*** Opening of Information given ***

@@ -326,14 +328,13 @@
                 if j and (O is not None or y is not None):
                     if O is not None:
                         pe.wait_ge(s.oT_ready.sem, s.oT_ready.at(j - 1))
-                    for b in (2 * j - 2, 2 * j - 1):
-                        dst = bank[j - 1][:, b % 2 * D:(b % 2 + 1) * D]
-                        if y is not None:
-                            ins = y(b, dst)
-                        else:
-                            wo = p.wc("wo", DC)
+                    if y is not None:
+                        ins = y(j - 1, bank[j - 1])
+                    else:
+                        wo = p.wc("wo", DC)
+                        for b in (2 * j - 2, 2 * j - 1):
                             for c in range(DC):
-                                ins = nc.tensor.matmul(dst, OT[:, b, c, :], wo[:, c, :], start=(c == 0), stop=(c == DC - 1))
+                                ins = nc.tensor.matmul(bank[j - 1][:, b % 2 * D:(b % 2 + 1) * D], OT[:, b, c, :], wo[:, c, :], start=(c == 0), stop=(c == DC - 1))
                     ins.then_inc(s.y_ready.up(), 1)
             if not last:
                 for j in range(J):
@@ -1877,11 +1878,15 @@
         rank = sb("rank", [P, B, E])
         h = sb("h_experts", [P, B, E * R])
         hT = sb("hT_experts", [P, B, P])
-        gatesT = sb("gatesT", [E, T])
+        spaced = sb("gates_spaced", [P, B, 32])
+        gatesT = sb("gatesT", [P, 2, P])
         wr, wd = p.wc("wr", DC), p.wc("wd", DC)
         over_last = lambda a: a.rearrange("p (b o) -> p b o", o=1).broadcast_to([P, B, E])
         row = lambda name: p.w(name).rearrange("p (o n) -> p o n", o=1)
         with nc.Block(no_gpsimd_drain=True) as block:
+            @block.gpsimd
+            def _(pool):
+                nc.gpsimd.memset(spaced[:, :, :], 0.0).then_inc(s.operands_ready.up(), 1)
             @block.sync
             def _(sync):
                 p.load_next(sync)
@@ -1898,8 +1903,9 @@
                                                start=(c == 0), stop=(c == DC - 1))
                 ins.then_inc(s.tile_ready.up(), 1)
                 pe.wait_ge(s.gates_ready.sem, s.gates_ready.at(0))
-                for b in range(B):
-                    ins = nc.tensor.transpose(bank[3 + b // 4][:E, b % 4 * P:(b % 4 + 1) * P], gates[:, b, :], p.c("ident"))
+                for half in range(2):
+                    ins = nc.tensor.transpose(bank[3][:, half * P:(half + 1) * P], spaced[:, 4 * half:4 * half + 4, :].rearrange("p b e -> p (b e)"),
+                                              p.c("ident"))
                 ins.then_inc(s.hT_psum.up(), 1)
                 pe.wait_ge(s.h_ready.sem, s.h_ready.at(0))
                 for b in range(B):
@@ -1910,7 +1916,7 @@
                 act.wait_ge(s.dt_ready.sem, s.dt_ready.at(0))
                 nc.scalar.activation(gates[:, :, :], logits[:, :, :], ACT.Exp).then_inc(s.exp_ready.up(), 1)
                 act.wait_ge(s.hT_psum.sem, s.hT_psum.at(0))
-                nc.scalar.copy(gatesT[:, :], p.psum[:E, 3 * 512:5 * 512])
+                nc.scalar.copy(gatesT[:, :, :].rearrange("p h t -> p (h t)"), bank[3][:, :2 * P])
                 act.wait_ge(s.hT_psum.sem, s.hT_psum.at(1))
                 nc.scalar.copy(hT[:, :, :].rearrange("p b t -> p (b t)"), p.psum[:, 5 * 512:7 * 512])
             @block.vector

*** Close of Information given ***

- **What you need to do**:
Only the lines from the one containing "over_last = lambda" through the end of the entries above belong in the answer; repeat them exactly.

- **Exercise result**:
         over_last = lambda a: a.rearrange("p (b o) -> p b o", o=1).broadcast_to([P, B, E])
         row = lambda name: p.w(name).rearrange("p (o n) -> p o n", o=1)
         with nc.Block(no_gpsimd_drain=True) as block:
+            @block.gpsimd
+            def _(pool):
+                nc.gpsimd.memset(spaced[:, :, :], 0.0).then_inc(s.operands_ready.up(), 1)
             @block.sync
             def _(sync):
                 p.load_next(sync)
@@ -1898,8 +1903,9 @@
                                                start=(c == 0), stop=(c == DC - 1))
                 ins.then_inc(s.tile_ready.up(), 1)
                 pe.wait_ge(s.gates_ready.sem, s.gates_ready.at(0))
-                for b in range(B):
-                    ins = nc.tensor.transpose(bank[3 + b // 4][:E, b % 4 * P:(b % 4 + 1) * P], gates[:, b, :], p.c("ident"))
+                for half in range(2):
+                    ins = nc.tensor.transpose(bank[3][:, half * P:(half + 1) * P], spaced[:, 4 * half:4 * half + 4, :].rearrange("p b e -> p (b e)"),
+                                              p.c("ident"))
                 ins.then_inc(s.hT_psum.up(), 1)
                 pe.wait_ge(s.h_ready.sem, s.h_ready.at(0))
                 for b in range(B):
@@ -1910,7 +1916,7 @@
                 act.wait_ge(s.dt_ready.sem, s.dt_ready.at(0))
                 nc.scalar.activation(gates[:, :, :], logits[:, :, :], ACT.Exp).then_inc(s.exp_ready.up(), 1)
                 act.wait_ge(s.hT_psum.sem, s.hT_psum.at(0))
-                nc.scalar.copy(gatesT[:, :], p.psum[:E, 3 * 512:5 * 512])
+                nc.scalar.copy(gatesT[:, :, :].rearrange("p h t -> p (h t)"), bank[3][:, :2 * P])
                 act.wait_ge(s.hT_psum.sem, s.hT_psum.at(1))
                 nc.scalar.copy(hT[:, :, :].rearrange("p b t -> p (b t)"), p.psum[:, 5 * 512:7 * 512])
             @block.vector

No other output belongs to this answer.